Goldsmith attempts to bolster his case with an analogy to postal mail, where the addressing information on the exterior of an envelope is considered exposed to the public and therefore lacking any expectation of privacy.  But as the example above shows, the analogy is misleading, because these two communications technologies don’t actually function analogously: What is “exposed” to the backbone provider is only an “envelope” addressed from the Cato Institute to the Associated Press—an envelope that would be “opened” upon delivery to the internal mail system of the Associated Press to expose a second envelope with more specific addressing information.  The communication (or really, series of communications) between the two SMTP servers would look roughly like this:

            CATO: MAIL FROM:<jsanchez@cato.org>
            AP: 250 OK

            CATO: RCPT TO:<reporter@ap.org>
            AP: 250 OK

            CATO: DATA
            AP: 354 Start mail input; end with <CRLF>.<CRLF>
            CATO: Hello, friendly journalist,
            CATO: I would be delighted to share my 
            CATO: policy expertise with you...
            CATO: <CRLF>.<CRLF>
            AP: 250 OK

The part of this necessarily “exposed” or “conveyed to” the intermediary Internet backbone provider would be the numerical equivalents of “CATO” and “AP,” whereas everything following the colon on each line is the communication between those two servers. And indeed, one reason corporations sometimes decide to maintain their own mail servers is precisely to retain exclusive possession of the contents of these inter-server communications.

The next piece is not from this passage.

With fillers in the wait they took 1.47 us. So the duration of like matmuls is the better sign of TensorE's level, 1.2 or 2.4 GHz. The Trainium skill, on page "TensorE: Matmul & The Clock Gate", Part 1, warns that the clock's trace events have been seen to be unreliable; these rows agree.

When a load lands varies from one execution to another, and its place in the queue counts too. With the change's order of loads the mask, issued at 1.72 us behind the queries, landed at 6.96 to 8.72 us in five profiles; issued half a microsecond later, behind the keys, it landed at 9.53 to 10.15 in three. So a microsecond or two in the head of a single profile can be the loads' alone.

If the government wishes to obtain those communication contents, whether they are interested in the addressing information being transmitted from server to server or the English message ultimately bound for a human recipient, they may subpoena the corporate sender or recipient for the appropriate business records, or obtain a conventional wiretap order to intercept the communication at the backbone.  What they should not do, however, is invoke Smith in tandem with technically imprecise analogies to disanalogous technologies in order to pretend that a wiretap is not a wiretap.